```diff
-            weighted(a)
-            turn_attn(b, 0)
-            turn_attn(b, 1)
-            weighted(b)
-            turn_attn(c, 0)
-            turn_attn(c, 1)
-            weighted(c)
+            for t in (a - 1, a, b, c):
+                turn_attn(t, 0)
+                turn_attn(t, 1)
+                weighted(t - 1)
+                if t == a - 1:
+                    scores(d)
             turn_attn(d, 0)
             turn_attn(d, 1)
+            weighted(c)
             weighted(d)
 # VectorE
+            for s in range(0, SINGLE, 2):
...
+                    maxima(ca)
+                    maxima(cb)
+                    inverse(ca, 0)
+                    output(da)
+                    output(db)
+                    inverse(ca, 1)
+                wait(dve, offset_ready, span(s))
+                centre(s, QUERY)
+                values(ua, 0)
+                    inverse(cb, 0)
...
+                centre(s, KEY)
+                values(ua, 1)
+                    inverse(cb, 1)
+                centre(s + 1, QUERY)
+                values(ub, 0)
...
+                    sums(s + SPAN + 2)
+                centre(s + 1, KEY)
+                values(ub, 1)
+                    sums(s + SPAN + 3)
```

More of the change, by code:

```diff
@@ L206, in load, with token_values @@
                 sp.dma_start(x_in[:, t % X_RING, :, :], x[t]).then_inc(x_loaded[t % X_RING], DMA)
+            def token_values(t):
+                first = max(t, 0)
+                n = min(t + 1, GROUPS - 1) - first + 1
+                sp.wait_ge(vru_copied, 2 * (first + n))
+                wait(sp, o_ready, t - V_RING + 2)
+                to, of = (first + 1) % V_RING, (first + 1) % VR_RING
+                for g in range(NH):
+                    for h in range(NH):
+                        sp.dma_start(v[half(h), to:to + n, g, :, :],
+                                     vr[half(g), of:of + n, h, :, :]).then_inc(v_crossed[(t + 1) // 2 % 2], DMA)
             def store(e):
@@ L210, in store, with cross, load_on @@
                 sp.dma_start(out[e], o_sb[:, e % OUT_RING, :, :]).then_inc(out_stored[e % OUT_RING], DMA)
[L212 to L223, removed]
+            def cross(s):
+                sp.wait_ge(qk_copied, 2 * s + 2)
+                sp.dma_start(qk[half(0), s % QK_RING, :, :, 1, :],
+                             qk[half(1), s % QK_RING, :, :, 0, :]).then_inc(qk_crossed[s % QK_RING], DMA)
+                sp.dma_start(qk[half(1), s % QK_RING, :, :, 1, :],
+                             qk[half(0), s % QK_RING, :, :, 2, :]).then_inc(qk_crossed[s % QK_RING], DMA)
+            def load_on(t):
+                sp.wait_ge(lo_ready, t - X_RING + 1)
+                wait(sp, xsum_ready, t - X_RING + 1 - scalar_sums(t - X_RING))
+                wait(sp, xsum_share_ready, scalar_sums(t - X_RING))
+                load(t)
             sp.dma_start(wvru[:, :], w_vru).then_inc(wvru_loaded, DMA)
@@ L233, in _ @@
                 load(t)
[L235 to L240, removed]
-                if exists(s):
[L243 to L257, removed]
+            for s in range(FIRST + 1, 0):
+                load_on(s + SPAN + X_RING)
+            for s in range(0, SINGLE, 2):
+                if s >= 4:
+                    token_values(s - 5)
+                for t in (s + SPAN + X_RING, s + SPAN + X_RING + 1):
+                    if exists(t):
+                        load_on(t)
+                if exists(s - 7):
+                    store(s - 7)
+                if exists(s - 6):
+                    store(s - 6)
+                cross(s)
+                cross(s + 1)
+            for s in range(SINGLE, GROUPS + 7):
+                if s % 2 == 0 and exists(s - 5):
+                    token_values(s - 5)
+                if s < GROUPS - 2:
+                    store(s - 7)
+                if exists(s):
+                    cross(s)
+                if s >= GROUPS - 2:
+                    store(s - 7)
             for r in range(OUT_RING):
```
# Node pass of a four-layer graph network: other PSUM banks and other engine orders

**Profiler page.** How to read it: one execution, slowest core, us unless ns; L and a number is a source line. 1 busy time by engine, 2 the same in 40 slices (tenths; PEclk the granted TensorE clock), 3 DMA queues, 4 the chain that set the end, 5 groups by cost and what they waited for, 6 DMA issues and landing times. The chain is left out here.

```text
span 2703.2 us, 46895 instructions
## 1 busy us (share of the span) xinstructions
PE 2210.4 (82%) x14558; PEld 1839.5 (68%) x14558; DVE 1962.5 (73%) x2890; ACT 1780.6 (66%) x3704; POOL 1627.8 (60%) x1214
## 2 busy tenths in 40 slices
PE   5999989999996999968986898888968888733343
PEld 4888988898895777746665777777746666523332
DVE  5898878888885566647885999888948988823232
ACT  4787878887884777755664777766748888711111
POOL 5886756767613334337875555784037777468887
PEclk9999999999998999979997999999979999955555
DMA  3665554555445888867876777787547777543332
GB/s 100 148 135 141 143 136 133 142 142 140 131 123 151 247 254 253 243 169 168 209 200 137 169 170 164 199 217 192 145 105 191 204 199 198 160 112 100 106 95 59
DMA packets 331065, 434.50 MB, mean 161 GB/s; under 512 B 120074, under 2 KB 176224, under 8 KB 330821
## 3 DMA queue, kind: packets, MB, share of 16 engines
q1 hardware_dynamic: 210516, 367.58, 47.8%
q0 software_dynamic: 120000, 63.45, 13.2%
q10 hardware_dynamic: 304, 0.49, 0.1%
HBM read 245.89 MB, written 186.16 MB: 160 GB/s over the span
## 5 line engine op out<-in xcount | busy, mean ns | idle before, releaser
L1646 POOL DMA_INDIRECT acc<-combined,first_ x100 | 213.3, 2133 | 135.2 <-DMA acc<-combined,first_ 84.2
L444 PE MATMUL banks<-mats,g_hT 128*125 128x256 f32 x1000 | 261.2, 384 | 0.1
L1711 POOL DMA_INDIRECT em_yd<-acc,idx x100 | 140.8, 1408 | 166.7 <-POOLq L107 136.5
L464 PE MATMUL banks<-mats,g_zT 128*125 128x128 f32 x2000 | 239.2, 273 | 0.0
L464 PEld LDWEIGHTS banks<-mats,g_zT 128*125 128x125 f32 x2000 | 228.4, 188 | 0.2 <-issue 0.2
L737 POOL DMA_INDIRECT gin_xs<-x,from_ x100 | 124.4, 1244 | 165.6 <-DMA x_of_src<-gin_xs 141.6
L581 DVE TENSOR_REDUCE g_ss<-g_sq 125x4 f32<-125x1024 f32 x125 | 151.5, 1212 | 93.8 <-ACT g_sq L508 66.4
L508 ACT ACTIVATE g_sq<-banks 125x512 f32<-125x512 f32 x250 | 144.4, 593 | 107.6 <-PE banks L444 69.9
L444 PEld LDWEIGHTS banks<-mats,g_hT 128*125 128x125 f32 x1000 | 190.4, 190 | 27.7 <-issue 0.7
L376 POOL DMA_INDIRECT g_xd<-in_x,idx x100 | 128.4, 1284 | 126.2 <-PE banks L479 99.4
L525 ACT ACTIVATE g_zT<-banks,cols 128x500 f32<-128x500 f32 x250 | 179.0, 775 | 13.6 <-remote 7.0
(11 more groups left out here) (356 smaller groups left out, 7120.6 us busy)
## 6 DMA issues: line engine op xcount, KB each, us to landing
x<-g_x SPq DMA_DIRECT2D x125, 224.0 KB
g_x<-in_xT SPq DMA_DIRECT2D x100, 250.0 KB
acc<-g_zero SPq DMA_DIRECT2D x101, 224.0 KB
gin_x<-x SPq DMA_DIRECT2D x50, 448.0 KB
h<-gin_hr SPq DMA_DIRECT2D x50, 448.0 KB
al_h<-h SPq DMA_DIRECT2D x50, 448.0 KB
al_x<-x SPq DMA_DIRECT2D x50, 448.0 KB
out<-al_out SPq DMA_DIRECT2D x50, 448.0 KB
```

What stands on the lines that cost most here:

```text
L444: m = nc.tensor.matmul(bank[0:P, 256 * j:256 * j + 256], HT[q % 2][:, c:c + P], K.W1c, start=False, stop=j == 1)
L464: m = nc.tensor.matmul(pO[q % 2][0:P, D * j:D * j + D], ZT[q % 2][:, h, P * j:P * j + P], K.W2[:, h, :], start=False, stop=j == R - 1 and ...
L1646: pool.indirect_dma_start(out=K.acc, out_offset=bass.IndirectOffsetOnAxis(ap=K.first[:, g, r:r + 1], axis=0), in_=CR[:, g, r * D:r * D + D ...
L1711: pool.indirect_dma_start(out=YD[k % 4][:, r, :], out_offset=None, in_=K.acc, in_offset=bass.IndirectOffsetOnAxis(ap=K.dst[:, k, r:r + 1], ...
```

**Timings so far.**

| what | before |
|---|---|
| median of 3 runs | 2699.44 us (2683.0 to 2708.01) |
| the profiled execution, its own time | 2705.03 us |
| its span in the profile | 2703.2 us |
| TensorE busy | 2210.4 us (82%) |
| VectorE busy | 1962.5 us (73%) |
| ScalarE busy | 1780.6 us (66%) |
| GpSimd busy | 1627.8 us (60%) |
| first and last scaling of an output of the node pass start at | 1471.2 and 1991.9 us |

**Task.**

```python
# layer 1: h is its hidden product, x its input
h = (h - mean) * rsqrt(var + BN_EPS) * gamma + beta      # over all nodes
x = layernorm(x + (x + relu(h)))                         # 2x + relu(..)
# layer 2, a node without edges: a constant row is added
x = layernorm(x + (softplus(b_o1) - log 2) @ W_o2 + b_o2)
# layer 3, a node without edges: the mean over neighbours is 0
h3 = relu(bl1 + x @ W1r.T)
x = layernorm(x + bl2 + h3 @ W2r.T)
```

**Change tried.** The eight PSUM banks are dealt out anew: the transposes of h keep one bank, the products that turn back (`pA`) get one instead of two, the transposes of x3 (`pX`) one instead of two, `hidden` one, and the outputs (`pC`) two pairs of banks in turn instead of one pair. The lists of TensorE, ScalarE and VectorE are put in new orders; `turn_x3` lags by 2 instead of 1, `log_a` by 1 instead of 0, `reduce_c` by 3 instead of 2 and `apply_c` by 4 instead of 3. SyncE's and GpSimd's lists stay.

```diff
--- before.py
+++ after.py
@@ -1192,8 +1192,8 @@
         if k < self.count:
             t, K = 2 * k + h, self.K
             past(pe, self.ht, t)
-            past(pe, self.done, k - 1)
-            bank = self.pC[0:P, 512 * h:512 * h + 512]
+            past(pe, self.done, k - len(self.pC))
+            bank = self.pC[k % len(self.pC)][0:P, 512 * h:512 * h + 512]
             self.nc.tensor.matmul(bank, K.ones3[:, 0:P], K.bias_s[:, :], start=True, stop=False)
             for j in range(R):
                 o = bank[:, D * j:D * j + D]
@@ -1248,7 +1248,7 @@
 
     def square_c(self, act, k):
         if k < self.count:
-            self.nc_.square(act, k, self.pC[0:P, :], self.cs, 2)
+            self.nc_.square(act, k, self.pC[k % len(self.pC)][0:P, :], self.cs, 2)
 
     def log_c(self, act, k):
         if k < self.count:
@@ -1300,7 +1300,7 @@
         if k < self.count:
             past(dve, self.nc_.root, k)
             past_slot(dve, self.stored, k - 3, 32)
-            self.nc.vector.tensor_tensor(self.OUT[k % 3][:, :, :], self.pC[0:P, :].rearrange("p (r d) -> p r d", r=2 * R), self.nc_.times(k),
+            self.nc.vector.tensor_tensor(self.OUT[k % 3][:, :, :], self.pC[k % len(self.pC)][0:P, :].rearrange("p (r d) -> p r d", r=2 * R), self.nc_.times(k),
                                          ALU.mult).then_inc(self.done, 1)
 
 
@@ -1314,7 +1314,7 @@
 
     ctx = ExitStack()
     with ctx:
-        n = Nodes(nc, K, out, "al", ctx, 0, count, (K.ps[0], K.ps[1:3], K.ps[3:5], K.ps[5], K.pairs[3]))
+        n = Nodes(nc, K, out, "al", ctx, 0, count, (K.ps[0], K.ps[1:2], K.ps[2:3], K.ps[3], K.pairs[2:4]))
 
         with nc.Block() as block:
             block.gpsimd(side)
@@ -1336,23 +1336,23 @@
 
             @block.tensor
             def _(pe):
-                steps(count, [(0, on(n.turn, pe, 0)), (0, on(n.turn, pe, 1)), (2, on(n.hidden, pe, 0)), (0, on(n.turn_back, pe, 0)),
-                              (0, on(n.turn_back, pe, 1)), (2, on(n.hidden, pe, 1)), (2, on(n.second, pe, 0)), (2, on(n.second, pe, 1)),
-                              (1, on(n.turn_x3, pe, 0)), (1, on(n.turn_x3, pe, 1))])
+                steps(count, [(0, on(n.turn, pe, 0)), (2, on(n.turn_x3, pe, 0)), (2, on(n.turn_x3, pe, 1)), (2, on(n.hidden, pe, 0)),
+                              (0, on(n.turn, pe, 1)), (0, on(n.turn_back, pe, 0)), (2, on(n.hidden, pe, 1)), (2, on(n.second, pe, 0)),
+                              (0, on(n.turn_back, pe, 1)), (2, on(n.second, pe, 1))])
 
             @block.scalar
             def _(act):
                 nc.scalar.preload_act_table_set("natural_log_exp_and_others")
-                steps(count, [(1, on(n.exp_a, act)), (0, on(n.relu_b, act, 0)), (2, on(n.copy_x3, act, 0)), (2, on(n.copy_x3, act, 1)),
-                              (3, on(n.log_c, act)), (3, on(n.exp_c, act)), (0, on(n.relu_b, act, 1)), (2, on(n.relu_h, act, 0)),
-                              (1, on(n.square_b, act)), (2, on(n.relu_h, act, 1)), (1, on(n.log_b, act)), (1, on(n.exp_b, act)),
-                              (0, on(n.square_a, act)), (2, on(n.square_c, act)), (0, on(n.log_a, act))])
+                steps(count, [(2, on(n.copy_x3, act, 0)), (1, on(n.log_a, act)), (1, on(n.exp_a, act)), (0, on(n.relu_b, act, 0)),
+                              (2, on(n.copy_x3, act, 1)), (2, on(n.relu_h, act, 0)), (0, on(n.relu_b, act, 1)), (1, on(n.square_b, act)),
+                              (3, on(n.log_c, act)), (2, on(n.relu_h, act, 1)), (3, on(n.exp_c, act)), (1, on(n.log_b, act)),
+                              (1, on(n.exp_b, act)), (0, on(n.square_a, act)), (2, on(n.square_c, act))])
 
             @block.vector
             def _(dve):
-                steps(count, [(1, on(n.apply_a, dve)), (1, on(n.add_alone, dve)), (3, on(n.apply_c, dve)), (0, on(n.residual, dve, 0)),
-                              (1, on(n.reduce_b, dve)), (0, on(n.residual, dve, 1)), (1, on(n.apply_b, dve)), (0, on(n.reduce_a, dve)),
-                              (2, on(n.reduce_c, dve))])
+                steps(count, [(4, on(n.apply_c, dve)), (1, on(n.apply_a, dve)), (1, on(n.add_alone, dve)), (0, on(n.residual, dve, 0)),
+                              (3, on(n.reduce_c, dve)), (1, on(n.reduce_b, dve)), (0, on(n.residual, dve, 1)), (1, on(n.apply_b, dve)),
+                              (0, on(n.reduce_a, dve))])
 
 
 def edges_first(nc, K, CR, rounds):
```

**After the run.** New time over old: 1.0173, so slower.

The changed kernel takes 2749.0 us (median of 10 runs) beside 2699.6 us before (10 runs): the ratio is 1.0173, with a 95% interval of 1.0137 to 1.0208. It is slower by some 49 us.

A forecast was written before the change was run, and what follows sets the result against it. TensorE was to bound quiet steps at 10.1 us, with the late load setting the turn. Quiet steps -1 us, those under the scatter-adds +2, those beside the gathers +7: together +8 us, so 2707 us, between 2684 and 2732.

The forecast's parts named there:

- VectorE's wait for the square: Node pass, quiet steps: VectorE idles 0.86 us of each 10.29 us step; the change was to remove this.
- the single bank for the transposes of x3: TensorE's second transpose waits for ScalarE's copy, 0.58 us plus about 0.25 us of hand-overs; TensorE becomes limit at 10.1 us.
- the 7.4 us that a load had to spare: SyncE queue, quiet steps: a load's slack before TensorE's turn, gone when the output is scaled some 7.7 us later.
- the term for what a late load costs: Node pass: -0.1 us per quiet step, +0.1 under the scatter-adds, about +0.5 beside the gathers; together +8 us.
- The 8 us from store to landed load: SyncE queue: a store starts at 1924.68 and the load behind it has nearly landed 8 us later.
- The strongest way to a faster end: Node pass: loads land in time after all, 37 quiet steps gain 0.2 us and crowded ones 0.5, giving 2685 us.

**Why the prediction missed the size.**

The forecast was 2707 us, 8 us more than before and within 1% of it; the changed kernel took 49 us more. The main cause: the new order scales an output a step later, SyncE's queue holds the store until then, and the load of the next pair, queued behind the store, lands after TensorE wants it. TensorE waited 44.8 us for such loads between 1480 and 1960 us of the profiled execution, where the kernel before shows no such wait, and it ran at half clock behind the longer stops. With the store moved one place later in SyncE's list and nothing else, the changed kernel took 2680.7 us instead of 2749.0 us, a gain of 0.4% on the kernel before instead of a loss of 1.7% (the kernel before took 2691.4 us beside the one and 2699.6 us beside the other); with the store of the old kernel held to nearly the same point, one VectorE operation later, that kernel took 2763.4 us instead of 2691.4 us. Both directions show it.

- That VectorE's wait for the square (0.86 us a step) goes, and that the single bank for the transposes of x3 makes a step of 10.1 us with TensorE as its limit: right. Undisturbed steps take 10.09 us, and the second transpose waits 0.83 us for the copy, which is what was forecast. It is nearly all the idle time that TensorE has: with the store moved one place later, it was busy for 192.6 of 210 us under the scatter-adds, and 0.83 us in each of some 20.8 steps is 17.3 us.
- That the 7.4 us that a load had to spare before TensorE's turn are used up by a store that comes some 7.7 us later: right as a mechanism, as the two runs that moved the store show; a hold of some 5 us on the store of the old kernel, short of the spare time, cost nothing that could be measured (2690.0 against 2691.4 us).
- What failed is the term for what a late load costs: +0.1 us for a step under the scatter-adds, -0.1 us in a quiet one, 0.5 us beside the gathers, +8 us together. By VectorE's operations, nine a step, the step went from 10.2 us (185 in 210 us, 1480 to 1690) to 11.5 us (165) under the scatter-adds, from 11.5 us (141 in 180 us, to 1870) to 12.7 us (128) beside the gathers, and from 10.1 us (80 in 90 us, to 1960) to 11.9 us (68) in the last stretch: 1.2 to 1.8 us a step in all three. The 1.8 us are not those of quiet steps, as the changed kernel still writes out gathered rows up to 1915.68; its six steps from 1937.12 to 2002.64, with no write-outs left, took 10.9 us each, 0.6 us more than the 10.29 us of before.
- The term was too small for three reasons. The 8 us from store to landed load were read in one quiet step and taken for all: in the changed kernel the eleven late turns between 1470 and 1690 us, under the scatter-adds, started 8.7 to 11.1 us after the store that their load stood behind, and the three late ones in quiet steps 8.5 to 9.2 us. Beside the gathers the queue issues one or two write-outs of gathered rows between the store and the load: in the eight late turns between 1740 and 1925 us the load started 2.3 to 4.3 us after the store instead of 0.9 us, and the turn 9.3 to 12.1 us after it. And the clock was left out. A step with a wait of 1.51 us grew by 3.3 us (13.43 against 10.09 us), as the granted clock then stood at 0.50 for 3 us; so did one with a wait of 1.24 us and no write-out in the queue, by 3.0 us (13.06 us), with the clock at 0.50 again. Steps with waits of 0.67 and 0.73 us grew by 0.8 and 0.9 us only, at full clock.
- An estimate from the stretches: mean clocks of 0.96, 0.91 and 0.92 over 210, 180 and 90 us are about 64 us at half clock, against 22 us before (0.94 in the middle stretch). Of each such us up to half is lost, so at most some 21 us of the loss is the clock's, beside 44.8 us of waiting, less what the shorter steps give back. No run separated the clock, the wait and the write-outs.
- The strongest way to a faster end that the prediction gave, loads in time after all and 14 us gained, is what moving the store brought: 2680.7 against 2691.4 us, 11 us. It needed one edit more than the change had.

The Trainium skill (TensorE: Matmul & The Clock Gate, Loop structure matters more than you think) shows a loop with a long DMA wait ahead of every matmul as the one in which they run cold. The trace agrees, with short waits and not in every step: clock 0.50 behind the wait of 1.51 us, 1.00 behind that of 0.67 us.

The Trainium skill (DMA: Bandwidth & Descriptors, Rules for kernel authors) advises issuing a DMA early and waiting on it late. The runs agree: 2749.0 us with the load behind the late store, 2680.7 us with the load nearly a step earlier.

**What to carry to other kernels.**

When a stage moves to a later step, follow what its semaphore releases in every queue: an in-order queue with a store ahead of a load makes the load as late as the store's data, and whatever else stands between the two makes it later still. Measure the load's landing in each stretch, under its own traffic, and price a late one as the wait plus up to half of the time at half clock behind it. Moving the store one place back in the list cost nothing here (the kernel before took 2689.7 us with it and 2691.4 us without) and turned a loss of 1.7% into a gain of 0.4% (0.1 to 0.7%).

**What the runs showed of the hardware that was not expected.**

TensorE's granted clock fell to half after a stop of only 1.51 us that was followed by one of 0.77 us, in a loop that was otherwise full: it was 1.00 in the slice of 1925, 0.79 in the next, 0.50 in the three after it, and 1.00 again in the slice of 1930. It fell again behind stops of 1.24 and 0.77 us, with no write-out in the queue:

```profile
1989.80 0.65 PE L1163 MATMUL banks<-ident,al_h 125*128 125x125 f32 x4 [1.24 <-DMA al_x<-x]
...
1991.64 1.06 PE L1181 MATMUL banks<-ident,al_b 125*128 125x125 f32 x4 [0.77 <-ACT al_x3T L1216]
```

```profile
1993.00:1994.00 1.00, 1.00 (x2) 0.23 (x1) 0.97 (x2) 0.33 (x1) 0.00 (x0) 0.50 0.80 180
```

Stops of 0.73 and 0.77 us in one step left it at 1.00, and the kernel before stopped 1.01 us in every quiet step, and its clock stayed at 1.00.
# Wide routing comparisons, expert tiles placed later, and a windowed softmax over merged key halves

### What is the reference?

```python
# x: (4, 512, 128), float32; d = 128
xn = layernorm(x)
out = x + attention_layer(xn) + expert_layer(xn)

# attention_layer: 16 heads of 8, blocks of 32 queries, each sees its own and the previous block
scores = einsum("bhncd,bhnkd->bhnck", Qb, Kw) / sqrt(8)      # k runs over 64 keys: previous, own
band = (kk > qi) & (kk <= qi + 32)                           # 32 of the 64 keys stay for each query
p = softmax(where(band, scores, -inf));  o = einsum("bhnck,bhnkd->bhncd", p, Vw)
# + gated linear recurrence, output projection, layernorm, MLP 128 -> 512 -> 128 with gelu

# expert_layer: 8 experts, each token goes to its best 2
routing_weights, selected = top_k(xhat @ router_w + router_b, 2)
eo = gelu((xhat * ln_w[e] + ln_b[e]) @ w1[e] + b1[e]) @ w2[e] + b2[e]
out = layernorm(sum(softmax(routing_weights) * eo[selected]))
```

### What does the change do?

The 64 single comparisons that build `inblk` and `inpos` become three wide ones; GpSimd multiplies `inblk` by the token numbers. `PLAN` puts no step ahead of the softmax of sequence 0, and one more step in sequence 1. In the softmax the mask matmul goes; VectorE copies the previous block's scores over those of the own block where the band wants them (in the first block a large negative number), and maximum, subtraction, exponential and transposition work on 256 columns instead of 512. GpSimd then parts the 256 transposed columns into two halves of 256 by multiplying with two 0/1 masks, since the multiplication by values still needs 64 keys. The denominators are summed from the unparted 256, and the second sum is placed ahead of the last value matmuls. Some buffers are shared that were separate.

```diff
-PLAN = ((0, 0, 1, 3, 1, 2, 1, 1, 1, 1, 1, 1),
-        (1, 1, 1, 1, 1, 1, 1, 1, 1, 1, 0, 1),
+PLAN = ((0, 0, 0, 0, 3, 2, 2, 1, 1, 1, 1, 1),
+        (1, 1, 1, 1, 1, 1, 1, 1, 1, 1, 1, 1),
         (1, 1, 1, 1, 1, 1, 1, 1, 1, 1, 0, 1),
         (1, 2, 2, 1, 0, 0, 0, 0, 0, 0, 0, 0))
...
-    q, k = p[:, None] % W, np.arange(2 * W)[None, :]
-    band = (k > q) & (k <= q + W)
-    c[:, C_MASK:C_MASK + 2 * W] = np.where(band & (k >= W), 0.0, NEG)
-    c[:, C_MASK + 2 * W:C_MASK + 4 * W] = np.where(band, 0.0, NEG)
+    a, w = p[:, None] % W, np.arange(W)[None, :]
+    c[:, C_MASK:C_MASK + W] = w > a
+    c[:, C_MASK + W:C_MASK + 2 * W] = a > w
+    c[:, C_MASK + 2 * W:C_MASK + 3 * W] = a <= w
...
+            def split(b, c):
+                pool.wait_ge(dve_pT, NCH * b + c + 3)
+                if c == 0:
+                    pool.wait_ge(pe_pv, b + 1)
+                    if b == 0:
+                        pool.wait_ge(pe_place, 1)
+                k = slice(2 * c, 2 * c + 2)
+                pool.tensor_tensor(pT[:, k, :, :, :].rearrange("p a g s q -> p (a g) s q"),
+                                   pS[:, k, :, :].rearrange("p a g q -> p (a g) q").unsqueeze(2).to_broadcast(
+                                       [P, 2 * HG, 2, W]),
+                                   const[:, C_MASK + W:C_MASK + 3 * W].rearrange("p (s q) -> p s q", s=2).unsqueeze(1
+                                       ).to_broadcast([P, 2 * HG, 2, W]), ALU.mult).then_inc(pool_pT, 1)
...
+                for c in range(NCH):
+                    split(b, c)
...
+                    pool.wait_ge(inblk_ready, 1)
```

- WORK TO COMPLETE: Looking only at the data above, say how many of its lines contain the string "removed", and nothing more.

- WRITTEN SOLUTION: 3